Item Open Access Rectifying Racial Wealth Disparities through Baby Bonds(2023-04-26) Roberts, XavierThis paper proposes recommendations for the design of a Baby Bonds pilot program by the GRO Fund, with the aim of reducing racial wealth inequality and promoting economic empowerment among minoritized populations. Drawing on the history of the racial wealth gap and insights from publications and interviews, the paper proposes specific recommendations for the GRO Fund's program design. To assess various aspects of Baby Bonds’ impact, the GRO Fund should consider a program duration of 10+ years with two cohorts of different ages and interim data gathering. Eligibility requirements can be based on participation in existing programs and/or household income. This paper discusses three levels of race specificity - race-neutral, race-conscious, and race-specific - and recommends that the GRO Fund aims to be race-specific. Usage restrictions should mimic archetypal Baby Bonds but consider additional wealth-building strategies. Drawdown restrictions should block fund access until participants are 18 years of age, with limited access before 18 in emergency circumstances. Financial advising should be offered to recipients instead of financial literacy training to better support their financial well-being.
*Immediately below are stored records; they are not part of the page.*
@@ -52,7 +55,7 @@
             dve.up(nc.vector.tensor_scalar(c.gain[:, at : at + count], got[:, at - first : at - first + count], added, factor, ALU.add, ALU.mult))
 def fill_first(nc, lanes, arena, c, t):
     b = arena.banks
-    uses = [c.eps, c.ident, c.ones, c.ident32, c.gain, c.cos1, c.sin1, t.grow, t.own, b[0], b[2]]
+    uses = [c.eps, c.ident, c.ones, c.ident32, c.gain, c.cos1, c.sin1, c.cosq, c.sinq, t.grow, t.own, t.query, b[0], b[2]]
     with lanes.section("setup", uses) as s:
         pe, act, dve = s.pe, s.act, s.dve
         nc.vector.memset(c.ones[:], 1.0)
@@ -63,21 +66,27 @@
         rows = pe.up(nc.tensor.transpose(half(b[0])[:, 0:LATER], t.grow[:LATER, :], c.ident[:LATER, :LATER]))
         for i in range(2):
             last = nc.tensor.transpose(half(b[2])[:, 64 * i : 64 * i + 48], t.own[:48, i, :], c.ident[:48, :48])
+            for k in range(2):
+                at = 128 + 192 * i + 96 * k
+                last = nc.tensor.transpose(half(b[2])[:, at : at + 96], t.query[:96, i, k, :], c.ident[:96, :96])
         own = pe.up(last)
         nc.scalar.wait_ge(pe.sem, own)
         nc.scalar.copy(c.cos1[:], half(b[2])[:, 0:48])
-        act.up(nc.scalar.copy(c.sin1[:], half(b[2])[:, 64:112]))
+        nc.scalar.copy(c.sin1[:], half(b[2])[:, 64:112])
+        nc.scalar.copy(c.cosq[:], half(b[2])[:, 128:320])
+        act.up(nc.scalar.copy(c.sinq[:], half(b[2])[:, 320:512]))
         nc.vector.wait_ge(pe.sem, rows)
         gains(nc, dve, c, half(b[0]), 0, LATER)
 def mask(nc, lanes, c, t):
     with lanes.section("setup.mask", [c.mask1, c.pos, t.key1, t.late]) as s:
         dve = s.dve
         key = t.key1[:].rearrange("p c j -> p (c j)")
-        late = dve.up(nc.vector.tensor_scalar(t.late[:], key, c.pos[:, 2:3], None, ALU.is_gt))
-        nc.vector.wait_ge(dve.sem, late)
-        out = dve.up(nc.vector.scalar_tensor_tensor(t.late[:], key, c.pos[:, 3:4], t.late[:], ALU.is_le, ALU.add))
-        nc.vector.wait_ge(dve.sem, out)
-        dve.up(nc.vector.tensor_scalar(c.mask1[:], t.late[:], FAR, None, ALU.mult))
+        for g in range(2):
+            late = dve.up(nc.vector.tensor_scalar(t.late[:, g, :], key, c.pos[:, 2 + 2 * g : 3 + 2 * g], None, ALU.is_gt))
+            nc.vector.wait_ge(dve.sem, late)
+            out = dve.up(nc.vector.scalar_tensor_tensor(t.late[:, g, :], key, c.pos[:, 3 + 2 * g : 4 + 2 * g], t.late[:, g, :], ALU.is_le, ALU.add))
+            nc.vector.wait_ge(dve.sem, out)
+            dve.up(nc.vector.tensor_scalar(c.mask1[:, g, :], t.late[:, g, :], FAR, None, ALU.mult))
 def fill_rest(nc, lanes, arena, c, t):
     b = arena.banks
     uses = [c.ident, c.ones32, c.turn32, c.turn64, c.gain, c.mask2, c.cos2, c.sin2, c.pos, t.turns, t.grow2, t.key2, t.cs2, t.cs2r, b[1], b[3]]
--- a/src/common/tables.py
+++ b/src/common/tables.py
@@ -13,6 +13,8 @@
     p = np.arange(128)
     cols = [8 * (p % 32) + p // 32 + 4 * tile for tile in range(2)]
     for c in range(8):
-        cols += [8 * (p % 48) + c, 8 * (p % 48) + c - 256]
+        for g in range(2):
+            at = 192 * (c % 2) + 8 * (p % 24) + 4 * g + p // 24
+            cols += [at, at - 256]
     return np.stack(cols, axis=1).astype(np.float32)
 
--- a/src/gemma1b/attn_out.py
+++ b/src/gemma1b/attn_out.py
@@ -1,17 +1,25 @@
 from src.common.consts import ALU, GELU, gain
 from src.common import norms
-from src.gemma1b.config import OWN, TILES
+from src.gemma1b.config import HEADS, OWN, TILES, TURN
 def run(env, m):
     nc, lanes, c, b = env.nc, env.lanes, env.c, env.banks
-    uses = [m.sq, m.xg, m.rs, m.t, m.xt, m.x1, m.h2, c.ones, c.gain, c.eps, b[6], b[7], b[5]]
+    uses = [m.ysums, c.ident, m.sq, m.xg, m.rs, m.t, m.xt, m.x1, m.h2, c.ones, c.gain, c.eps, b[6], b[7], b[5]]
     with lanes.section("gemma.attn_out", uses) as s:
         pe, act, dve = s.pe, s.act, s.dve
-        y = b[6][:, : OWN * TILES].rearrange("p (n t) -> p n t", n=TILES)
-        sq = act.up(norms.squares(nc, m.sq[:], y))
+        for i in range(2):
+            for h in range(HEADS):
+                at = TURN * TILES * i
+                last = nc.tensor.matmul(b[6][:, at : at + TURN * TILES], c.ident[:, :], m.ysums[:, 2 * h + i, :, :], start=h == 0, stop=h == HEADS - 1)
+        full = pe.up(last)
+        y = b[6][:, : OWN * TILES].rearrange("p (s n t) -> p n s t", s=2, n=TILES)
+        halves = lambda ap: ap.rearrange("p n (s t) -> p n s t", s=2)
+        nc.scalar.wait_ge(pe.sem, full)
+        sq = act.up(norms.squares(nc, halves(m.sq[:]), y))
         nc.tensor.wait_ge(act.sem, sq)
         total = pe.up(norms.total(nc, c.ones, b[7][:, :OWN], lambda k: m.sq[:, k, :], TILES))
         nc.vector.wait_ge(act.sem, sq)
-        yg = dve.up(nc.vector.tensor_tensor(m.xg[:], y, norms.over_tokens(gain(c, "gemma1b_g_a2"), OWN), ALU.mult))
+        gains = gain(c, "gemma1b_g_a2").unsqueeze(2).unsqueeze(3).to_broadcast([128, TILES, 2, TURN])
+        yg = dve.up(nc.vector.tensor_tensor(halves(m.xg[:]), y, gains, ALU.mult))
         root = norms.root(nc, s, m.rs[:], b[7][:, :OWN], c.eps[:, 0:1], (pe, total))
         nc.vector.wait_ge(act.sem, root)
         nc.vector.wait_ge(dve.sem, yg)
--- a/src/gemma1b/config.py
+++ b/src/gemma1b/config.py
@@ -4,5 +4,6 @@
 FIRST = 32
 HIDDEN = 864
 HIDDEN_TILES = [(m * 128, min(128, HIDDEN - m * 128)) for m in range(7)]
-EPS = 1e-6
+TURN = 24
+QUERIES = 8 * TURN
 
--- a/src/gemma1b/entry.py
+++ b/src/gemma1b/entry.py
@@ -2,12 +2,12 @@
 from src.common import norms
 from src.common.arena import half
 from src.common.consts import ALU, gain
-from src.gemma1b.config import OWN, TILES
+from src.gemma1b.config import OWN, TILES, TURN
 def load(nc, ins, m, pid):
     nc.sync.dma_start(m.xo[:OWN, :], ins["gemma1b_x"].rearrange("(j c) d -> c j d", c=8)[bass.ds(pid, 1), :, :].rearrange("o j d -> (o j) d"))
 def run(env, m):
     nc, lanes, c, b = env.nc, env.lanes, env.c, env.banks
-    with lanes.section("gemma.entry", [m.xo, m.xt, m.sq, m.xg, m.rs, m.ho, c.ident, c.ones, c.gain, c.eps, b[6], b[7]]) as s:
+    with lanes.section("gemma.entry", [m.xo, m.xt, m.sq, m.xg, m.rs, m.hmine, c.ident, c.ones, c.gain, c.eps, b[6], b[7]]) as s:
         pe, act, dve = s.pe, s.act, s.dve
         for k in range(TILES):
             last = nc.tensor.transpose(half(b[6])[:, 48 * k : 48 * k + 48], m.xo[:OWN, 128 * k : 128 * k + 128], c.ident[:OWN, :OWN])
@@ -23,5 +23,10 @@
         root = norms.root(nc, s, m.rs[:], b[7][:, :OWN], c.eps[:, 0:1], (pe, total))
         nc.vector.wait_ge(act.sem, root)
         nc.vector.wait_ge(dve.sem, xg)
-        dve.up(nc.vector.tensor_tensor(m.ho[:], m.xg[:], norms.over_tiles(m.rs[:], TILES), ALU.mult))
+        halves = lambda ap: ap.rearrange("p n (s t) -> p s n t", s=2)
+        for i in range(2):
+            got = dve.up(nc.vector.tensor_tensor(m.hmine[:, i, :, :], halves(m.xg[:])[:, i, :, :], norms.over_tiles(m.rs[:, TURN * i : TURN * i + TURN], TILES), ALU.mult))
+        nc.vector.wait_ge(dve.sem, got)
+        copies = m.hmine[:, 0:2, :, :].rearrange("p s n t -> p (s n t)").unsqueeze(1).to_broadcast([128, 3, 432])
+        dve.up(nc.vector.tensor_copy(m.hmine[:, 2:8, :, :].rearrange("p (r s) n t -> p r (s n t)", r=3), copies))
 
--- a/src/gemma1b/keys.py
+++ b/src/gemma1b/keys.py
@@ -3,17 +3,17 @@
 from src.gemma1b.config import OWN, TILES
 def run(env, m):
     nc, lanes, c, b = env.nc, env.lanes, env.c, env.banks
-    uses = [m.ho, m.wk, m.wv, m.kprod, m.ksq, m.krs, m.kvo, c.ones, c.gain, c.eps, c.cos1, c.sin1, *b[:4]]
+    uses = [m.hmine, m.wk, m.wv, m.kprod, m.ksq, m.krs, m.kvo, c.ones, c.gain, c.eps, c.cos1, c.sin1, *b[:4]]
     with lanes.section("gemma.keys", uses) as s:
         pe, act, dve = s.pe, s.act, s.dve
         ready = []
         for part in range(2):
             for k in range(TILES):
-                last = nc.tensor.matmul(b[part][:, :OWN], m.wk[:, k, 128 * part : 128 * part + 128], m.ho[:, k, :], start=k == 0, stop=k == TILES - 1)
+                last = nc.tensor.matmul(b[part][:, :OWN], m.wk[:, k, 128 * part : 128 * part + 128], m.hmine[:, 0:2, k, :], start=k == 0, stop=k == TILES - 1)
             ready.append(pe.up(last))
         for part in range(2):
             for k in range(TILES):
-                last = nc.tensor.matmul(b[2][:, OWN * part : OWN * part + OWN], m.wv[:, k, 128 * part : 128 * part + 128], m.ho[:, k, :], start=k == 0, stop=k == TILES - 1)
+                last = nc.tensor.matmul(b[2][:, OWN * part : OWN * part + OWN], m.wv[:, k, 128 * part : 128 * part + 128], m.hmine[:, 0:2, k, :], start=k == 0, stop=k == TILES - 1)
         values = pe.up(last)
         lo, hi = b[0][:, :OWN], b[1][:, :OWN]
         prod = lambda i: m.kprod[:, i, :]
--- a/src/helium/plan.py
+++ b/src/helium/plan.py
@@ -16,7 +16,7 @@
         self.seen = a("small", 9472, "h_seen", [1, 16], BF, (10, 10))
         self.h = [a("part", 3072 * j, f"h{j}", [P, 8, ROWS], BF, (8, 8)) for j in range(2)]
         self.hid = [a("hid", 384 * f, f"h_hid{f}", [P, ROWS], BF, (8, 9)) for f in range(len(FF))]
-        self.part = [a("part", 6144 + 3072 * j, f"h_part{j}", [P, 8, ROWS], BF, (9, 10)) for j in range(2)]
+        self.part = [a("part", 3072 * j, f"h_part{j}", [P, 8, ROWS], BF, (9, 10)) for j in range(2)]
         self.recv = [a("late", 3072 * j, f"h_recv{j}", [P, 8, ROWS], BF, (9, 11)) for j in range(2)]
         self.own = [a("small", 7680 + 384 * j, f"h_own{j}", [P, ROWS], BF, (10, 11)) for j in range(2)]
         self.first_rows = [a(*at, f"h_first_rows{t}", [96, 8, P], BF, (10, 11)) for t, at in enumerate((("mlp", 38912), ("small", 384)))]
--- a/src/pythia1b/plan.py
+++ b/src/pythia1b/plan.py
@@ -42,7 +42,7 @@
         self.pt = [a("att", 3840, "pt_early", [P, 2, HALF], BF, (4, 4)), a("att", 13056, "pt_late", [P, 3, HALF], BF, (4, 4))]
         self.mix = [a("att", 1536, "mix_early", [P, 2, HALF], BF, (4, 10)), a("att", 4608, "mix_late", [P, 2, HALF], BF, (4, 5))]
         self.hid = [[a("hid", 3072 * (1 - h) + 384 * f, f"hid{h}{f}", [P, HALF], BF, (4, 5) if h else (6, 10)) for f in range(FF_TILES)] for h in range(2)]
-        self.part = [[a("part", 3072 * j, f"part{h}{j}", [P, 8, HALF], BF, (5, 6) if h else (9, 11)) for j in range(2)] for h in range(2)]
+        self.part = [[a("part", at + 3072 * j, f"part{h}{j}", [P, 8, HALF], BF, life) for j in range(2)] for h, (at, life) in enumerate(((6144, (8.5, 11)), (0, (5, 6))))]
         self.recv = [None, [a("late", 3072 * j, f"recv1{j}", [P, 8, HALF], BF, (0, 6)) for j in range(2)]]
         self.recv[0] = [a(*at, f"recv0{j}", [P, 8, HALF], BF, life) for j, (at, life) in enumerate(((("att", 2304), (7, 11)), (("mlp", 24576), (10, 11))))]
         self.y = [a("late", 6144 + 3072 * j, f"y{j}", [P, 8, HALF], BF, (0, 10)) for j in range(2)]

Lastly, this paper recommends that the GRO Fund invests funds in an investment vehicle that minimizes risk to principal, earns 4-6 percent annual interest, and is easily liquidated. These recommendations attempt to take into consideration the unique needs and goals of the GRO Fund and its target communities, while also aligning with the core principles of Baby Bonds. The implementation of a well-designed Baby Bonds pilot program by the GRO Fund has the potential to significantly contribute to reducing racial wealth inequality and promote economic stability among minoritized populations by furthering the case for Baby Bonds.